Investors will have their own choice to make. How to grapple with the inevitable disappointments related to the shortages, not all of which are created equal. For companies with a strong brand, shortages are more likely to just delay purchases. That should protect Apple, but it could hurt a company like HP Inc (HPQ), which makes printers. No one spends a lot of time looking for one specific printer.

In Apple’s case, tighter iPhone supply could still impact short-term financial results—and we’re likely to see estimates come down by the time the company reports on Oct. 28. This past week, Needham analyst Laura Martin chopped her estimate on iPhone sales for the December quarter by 10 million units, to 80 million. But eventually, component supply issues will be cured. And in Apple’s case, demand seems more likely delayed than destroyed.Morgan Stanley analyst Katy Huberty wrote last week that “any supply shortage just pushes iPhone sales into future quarters.” The long-term damage to Apple is likely to be zero.

Ultimately, Apple seems likely to stick to its recent pattern of not providing detailed forward guidance, and any cautious comments on the supply-chain outlook could pressure knee-jerk selling of the stock. If that happens, pounce.

My take: Nobody spends a lot of time looking for a specific HP printer or a specific Android clone.

7 Comments

  1. Fred Stein said:
    But why wait for the “knee-jerk selling”?
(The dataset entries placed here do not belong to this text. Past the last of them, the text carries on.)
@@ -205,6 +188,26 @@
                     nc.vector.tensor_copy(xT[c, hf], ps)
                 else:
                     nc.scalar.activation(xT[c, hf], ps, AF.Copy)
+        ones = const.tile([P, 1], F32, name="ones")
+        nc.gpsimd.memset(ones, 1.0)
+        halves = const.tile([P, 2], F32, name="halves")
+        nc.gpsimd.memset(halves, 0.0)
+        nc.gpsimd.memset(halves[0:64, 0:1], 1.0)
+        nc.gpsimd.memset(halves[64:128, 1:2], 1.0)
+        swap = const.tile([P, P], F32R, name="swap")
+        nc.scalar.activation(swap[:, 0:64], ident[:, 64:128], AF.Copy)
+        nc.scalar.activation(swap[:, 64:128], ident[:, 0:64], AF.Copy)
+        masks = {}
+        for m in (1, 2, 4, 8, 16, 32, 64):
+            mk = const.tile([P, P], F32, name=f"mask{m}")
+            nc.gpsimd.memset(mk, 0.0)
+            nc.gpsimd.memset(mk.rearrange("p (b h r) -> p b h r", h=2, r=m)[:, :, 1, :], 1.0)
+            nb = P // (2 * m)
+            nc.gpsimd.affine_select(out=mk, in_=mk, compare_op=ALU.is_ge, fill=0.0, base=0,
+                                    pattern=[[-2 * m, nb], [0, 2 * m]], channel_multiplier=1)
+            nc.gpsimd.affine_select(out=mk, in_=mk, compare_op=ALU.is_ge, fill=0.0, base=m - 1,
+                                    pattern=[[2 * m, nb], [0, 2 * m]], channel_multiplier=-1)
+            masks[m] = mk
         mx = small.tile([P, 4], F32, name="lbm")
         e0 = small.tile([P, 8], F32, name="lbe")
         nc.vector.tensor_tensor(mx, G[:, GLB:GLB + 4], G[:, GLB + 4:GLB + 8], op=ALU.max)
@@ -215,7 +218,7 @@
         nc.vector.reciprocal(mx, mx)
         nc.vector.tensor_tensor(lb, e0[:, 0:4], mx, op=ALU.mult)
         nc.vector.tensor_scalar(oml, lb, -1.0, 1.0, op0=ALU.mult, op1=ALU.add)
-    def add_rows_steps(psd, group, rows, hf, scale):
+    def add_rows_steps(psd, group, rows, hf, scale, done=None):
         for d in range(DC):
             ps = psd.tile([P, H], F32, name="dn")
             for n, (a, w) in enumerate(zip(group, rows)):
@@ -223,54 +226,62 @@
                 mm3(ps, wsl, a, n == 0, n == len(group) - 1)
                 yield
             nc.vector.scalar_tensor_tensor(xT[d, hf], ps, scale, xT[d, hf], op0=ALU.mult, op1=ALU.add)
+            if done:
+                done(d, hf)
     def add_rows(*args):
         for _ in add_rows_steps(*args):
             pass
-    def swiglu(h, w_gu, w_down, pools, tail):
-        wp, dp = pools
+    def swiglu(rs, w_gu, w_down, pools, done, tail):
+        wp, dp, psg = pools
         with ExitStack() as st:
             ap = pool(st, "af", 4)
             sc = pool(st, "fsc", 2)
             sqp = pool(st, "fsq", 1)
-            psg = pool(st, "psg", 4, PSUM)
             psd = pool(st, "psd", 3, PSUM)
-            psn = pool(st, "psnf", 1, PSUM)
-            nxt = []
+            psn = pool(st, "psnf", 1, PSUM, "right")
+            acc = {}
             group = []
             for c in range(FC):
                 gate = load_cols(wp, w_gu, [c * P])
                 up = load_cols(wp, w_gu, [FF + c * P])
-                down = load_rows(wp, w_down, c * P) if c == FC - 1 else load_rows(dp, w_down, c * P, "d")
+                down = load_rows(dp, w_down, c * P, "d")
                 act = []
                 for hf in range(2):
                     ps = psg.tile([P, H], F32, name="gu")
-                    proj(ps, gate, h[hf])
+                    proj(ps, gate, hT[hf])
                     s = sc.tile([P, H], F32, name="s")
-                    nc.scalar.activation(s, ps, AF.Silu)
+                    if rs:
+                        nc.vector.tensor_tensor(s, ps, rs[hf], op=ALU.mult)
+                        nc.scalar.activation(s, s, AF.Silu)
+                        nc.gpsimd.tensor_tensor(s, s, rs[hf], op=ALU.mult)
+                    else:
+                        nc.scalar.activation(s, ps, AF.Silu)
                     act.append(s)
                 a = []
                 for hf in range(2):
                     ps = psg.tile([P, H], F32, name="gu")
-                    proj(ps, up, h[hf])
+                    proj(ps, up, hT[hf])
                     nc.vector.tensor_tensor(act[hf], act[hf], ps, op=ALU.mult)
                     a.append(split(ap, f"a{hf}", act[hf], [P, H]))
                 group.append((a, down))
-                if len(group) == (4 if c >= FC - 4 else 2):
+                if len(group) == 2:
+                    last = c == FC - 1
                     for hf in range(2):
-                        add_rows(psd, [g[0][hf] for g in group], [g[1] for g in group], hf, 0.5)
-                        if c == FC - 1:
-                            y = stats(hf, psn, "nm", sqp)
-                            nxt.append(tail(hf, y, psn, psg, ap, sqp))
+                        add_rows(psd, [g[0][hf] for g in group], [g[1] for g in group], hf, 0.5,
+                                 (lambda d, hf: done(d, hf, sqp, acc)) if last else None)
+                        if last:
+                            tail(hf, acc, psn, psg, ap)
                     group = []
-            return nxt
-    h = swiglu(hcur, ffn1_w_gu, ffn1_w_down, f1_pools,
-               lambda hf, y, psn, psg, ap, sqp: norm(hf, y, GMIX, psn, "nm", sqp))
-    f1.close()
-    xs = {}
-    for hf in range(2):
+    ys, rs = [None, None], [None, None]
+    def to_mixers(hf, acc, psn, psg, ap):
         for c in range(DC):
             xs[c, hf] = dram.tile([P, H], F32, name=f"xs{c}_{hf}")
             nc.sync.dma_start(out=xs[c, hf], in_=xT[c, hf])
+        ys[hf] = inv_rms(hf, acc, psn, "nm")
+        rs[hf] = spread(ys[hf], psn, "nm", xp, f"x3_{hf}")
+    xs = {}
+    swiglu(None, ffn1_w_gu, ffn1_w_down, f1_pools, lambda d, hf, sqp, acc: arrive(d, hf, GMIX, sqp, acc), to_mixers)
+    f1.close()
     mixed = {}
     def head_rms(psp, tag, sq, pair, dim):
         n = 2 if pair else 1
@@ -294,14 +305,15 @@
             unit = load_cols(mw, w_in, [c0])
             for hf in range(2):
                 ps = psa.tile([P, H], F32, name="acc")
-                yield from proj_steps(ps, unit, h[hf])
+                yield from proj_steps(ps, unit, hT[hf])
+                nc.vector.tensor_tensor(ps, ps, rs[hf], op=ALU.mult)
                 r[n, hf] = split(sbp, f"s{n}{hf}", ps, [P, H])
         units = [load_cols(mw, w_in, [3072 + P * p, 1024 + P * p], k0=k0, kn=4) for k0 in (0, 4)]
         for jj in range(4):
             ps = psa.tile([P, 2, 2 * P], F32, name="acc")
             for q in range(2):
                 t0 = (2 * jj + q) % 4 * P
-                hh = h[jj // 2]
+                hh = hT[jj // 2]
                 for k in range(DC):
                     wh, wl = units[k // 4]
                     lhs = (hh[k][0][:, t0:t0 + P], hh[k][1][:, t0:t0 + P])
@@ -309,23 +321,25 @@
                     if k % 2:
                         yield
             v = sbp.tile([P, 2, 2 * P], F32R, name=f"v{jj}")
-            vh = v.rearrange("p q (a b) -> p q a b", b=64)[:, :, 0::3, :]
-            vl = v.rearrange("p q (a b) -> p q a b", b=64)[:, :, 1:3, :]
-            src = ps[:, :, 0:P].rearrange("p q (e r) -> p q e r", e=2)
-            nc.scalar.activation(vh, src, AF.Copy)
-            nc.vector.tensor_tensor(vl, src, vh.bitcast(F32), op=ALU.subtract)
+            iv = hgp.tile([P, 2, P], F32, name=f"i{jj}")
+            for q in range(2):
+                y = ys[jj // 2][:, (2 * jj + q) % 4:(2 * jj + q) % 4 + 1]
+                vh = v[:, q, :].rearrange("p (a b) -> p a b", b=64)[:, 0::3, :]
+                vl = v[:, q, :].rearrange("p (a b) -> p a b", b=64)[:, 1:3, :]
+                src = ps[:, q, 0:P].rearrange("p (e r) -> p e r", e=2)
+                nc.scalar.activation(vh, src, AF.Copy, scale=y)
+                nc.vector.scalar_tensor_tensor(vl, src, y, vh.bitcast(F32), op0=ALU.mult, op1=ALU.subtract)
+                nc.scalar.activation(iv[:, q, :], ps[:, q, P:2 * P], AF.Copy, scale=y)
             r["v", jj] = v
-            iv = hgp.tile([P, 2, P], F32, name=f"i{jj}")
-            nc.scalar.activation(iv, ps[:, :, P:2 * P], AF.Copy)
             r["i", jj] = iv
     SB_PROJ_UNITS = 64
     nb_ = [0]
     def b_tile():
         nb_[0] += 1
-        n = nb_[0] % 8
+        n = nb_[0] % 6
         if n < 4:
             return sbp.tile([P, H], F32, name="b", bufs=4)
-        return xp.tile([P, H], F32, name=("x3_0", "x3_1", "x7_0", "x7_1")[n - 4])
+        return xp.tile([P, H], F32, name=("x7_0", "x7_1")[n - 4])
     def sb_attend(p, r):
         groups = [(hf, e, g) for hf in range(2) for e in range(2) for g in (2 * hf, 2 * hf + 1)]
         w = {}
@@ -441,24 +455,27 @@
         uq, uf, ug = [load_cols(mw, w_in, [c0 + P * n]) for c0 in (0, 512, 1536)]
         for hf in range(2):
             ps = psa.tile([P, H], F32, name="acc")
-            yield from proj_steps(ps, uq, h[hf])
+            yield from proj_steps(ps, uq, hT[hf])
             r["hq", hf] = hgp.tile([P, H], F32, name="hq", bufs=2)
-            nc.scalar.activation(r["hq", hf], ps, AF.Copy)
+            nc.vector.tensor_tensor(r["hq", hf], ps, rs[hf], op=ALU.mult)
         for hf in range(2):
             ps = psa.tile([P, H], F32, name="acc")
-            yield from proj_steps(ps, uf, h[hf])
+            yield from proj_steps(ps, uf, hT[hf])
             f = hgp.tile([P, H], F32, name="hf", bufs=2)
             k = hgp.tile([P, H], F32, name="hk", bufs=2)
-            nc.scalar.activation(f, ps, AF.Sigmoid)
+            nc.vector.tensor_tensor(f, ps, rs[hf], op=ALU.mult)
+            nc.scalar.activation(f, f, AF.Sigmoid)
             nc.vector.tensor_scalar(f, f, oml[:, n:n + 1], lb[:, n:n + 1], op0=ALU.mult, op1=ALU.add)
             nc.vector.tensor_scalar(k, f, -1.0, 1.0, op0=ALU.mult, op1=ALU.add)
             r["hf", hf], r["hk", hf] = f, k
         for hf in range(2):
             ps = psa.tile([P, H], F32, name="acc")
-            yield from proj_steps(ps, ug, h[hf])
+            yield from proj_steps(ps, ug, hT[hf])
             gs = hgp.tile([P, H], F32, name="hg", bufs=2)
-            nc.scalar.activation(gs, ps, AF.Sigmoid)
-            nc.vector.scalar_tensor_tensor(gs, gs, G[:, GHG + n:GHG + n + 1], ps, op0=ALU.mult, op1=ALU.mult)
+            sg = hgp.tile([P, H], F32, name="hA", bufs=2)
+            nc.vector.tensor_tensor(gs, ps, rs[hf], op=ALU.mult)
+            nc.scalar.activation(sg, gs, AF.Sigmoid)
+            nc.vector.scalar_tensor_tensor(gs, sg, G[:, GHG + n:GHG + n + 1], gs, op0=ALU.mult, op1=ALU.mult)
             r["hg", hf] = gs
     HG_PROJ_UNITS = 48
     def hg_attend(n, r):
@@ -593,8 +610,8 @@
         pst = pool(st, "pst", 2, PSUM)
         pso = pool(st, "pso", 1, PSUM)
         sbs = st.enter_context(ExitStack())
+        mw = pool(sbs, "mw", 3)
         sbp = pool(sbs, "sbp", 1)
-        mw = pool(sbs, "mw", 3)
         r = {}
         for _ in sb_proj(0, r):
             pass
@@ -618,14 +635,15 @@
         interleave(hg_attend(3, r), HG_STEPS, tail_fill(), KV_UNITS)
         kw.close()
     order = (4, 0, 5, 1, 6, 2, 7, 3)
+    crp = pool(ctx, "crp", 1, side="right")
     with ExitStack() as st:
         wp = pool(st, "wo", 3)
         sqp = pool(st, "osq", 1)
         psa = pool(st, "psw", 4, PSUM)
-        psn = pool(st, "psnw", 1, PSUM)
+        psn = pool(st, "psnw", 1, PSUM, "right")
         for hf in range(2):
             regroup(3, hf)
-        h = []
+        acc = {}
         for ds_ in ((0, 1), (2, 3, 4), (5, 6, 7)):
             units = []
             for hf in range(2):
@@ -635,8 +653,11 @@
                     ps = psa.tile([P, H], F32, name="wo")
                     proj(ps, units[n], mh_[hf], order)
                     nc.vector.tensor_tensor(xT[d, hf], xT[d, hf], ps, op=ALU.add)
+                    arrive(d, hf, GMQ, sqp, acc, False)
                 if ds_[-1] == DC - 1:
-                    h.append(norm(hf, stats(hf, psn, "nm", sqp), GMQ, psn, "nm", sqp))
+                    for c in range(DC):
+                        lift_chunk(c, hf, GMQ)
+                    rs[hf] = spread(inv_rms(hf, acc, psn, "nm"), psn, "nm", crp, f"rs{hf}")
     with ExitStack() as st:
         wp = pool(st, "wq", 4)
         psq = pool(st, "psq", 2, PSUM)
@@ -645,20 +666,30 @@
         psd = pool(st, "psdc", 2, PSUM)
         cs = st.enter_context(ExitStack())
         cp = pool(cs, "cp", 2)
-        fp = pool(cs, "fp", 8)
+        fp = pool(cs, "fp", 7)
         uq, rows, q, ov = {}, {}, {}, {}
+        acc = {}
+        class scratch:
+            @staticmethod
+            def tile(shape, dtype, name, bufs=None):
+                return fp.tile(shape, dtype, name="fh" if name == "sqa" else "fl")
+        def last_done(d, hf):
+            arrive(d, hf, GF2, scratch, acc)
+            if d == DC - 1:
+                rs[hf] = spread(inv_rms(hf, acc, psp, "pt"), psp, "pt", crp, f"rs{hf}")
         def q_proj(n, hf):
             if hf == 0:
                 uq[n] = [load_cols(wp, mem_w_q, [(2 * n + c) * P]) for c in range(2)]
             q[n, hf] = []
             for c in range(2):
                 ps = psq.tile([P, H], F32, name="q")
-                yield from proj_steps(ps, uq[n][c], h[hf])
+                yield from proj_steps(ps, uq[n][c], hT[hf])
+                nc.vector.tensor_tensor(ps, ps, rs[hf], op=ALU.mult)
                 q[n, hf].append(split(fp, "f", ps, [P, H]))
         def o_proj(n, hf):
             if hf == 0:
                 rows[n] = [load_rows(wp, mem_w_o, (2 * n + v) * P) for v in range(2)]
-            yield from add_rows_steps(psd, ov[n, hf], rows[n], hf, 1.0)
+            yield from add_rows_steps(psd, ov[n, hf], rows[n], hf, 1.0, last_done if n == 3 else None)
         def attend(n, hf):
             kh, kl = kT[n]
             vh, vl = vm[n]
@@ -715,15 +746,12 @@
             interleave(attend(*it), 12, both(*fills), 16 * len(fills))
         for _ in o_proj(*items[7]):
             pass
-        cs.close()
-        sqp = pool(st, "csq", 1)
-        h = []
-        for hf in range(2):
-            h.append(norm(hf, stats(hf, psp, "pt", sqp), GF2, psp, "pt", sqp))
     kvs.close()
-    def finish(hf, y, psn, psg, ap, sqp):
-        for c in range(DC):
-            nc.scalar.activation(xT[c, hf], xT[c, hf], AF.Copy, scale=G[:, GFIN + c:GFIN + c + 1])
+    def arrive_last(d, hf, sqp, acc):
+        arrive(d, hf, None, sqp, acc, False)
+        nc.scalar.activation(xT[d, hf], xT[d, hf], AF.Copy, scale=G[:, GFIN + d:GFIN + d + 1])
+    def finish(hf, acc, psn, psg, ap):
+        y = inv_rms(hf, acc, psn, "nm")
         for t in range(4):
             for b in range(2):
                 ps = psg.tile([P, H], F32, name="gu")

    The stock already sells at 15% below average PTs, a very attractive entry point. Regardless of near term turbulence, the 5 year total return looks great. More importantly, current prices substantially reduce long-term downside risk.

    5
    October 17, 2021
    • Gregg Thurman said:
      The rubber band is tighter than you think. If you eliminate Ferragu, Hall and Saccocrap from consensus you’ll find AAPL is trading at an even greater percentage below consensus.

      4
      October 17, 2021
    • Robert Paul Leitao said:
      Fred: As the Fed begins to taper bond purchases and the flow from the liquidity tap is slowed (not to mention the likelihood of interest rate increases in 2022), value investing takes on a new shine. Inflationary pressures are now deemed “persistent” and investors will be looking for opportunities to generate real gains. In other words, gains greater than the rate of inflation. Apple, if viewed as a consumer goods franchise, may rise to the top of the list of attractive defensive plays. As you mention, the shares are currently trading at a significant discount to price targets.

      1
      October 17, 2021
  2. Robert Paul Leitao said:
    Pounce on any knee-jerk selling? Sure. If I’m buying, Apple’s buying more. I’m in good company.

    3
    October 17, 2021
  3. Mark Visnic said:
    You’re all correct in my book. I was buying Jan ‘23 100 calls the week before last and will add this week at current prices through long-dated calls and short long-dated puts. This isn’t investment advice or a recommendation in any regard. It simply is what I’ve done and will do. Cheers

    0
    October 17, 2021
  4. Robert Paul Leitao said:
    Supply chain constraints and transportation bottlenecks are likely to continue well into 2022 and, in some cases, may not be resolved until 2023. Apple is well known for its supply chain mastery and willingness to invest with suppliers to ensure adequate component supplies. There’s an opportunity for Apple to gain revenue share in its primary product markets simply by being Apple and having its attractive products available when consumers are in need of new devices. We will see evidence of Apple’s superior supply chain mastery as soon as this holiday season. I’m bullish. This is a seemingly “intangible asset” that may become a “real asset” very soon.